Milli Takımımız, son dönemde üzerinde çokça polemiklerin yapıldığı ve hâlâ meselelerin çözülemediği ortamda, kırılma maçı sayılabilecek İzlanda deplasmanında kaybetti.
Mağlubiyetin en önemli sebebi Arda, Burak, Selçuk, Gökhan Gönül gibi önemli oyuncuların alınmaması öngörüldü bazılarınca. Alınmamalarının sebebinin para-prim olduğu söylendi. Ama kaptan Arda konunun asla para olmadığını, çok para kazanan oyuncular olarak böyle bir şeye ihtiyaçları olmadığını açıkladı. Fatih Terim, “Bu kişisel değil, ilkesel bir meseledir. Bundan emin olabilirsiniz” açıklaması yaptı. Ama bu cümleden derinliğinde ne olduğu anlaşılamadı. Konu hâlâ da vuzuha kavuşmuş değil. Tartışma daha da sürecek. Belki önümüzdeki süreçte üç veya dört tane üst üste maç kazanırsak konu gündemden düşebilir.

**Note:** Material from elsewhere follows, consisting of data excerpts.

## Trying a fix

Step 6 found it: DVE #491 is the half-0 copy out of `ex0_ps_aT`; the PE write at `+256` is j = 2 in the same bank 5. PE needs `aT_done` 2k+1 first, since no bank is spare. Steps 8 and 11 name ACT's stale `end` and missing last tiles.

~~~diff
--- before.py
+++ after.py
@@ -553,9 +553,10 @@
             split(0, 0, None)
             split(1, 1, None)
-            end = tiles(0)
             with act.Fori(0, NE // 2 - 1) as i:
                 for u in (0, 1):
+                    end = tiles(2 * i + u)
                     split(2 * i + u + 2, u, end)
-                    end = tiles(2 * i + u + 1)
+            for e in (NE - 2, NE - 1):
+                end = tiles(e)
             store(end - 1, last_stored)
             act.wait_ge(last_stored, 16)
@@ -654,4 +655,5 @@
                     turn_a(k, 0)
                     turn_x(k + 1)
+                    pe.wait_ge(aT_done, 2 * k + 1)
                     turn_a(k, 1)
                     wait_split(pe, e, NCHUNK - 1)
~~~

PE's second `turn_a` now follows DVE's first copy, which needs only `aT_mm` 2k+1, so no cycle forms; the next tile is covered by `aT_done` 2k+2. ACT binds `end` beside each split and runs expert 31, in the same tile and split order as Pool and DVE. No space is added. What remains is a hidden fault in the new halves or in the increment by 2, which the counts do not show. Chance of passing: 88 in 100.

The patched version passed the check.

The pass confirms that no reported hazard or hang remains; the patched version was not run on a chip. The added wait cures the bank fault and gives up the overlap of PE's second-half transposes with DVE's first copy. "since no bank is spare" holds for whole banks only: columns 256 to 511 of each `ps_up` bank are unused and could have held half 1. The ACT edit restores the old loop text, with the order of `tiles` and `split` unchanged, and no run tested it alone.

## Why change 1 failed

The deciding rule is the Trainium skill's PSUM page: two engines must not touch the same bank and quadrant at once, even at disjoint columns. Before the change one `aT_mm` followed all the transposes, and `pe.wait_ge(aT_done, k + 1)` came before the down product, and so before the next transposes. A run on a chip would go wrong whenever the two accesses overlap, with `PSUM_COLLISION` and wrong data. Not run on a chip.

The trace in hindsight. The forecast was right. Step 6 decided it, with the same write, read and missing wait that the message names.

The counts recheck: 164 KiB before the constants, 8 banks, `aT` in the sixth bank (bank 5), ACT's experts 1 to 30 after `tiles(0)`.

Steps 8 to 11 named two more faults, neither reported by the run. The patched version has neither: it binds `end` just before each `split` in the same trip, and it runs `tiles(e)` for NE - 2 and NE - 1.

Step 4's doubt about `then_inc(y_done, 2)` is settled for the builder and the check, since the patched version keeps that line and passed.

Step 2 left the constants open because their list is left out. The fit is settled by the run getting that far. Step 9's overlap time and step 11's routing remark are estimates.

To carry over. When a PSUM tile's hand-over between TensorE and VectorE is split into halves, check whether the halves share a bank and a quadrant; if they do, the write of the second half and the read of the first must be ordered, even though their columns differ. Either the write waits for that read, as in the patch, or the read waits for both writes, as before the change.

Bir diğer konu milli takıma alınan oyuncular ve oynatıldıkları mevkiler. Bu maçta nispeten oyuncular mevkilerinde oynadı. Sadece Emre Mor santrofor mevkisinde oynatıldı. Emre’nin bu mevkide başarılı olmasının zor olduğunu gördük. Fatih Terim ikinci yarıda öne Tolga’yı alıp, Emre’yi arkaya alması doğru hamleydi. Emre Mor yetenekli bir oyuncu. Ama futbol bilgisini daha geliştirmesi lâzım. Yeteneklerini tek başına sergileyemeyeceğini, birlikte hareket etmesi gerektiğini öğrenmesi lâzım. Pas, şut, çalım zamanlamalarını doğru yapabilirse, milli takıma katkısı çok fazla olur. İzlanda karşısında ne yaptığını bilemeyen bir Emre Mor izledik.
Milli Takımda tartışılan bir konu da stoperler. Terim bu mevkide Mehmet Topal, Hakan Balta, Ömer Toprak, Serdar Aziz ve Ahmet Çalık’ı oynattı. İzlanda karşısında Mehmet Topal ve Ömer Toprak oynadı. İkisi de çok kötüydü. Mehmet Topal tabiri caizse “çakma” stoper. 2. goldeki hatası akıl almazdı. Ömer, bu mevkinin kaliteli ismi. Almanya Bundesliga’da yıllardır Bayer Leverusen takımında oynuyor. Tecrübeli ve kaliteli bir isim. Bu maçta kötü oynamış olabilir. Ama şunu unutmamak lâzım. Bir oyuncunun iyi veya kötü oluşunun en önemli sebebi takımın oyunu ve uyumudur. İzlanda karşısında takımımızda bu olmayınca Ömer de kötü oynadı.
Şimdi ne yapılacak. Meseleler açıkça konuşulacak mı? Yoksa üstü kapanacak mı? Aslında futbolumuzun kapsamlı şekilde ortak bir akıla ihtiyacı var. Yani futbolumuzun bilirkişilerinin katılımıyla istişareye açılması ve yeni bir ufuk, yeni bir misyonun startı verilmesi lâzım. Bu konuda futbol federasyonuna önemli iş düşüyor. Sessizliğini bozmayan Yıldırım Demirören yönetiminin üzerindeki ölü toprağını atması lâzım. Çünkü gün bugündür. Buna şiddetle ihtiyaç var.